Batman Begins
spoiler ahead, if you wanna watch the movie without knowing anything beforehand, please skip this blog post ![]()
if you’ve decided to read on, long post ahead – don’t bitch
Yesterday was sort of go-with-the-flow day – was actually planning to go buy a badminton racquet for my wife in Gurney Plaza. Normally, our trip to Gurney Plaza starts at the top floor – Level 7 where GSC cinemas were housed. Then it struck us – we haven’t watched Batman Begins yet. Badminton racquet can come later, we thought. So, we bought the next available tickets which was at 12.20pm (the clock shows 12.23pm already when we bought the tickets), and rushed into the cinema hall.

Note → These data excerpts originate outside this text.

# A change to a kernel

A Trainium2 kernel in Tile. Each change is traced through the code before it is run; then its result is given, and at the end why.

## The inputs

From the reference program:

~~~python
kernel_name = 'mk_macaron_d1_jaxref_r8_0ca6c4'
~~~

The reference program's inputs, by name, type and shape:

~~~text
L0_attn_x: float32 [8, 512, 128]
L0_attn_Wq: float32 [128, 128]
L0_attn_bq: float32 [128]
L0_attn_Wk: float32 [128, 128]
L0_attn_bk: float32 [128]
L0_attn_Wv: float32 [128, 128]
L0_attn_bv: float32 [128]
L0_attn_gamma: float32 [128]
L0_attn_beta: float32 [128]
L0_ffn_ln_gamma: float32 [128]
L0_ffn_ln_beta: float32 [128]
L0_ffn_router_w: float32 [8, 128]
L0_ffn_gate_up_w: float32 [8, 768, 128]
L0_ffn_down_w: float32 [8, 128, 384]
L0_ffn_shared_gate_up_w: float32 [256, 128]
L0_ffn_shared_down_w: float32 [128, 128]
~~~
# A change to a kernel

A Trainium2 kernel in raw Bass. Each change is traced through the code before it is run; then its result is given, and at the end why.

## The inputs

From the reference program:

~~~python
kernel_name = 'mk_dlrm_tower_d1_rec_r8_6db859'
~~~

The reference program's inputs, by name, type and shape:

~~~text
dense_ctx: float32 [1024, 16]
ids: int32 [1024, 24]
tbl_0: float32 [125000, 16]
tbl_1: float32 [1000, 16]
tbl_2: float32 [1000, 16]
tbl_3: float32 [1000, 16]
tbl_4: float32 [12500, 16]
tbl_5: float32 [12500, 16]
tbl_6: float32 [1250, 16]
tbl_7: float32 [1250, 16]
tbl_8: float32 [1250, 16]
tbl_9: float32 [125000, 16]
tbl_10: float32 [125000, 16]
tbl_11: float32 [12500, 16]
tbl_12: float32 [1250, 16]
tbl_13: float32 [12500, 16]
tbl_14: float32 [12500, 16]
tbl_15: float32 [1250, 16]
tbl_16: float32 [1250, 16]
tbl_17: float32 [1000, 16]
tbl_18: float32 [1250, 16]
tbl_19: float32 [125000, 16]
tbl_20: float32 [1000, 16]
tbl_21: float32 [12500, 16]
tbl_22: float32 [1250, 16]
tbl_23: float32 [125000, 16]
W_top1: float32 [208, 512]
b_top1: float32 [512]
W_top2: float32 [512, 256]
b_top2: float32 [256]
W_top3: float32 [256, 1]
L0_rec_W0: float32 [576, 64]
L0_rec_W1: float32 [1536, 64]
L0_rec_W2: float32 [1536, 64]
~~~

I grew up not reading most of the superheroes comic books – the superheroes i know (Superman, Batman, Spiderman) was mainly from the cartoon version shown on TV back then. I never have the priviliges of reading DC or Marvel comics – it’s just too expensive to buy back then (poor mar…). This not-so-intelligent review is based solely on cinematic experience
The movie started off with 2 kids running around from each other – the boy was chasing the girl for something that she found on the boy’s garden. Then, the boy falls into some kind of well, and there’s hordes of anacondabats flying out from the cave inside the well itself. The boy, being a sissy boy, naturally would be scared and shit in his pants shouted for help – and develop a phobia for bats. There’s one day his parents took him to an opera, there’s a scene where it’s bat-like movement, and it freaks him out. His parents needs to sacrifice the opera for this whiny sissy boy. Unfortunately, his parents got mugged and killed on the spot – this further freaks him out.
Sissy boy aside, he grew up to become quite a hunk, and ended up in the prison somewhere in God-knows-where, where it’s so sick that the prisoners had to fight for their food. The sissy boy, now a hunk (Christian Bale), got caught in one of the fights and put in isolation cell. Then this weird guy (Liam Neeson) appears out of nowhere within the isolation cell, talking shits like he need to conquer his fear or stuffs like that. That he should follow some weird-name cult or something in order to be better.
So it begins the adventure of the sissy-boy-turn-hunk in the realm of the weird-name cult, to train up some Japanese martial arts (that doesn’t make sense – the place that the movie was set in had nobody who speak Japanese) so that he can use to chop some heads off. He got to use the chopping heads skill, when the cult master decided that they should attack the city that the hunk comes from to neutralise it. So he went around chopping heads, and save the weird guy from being burnt down in the burning cult realm.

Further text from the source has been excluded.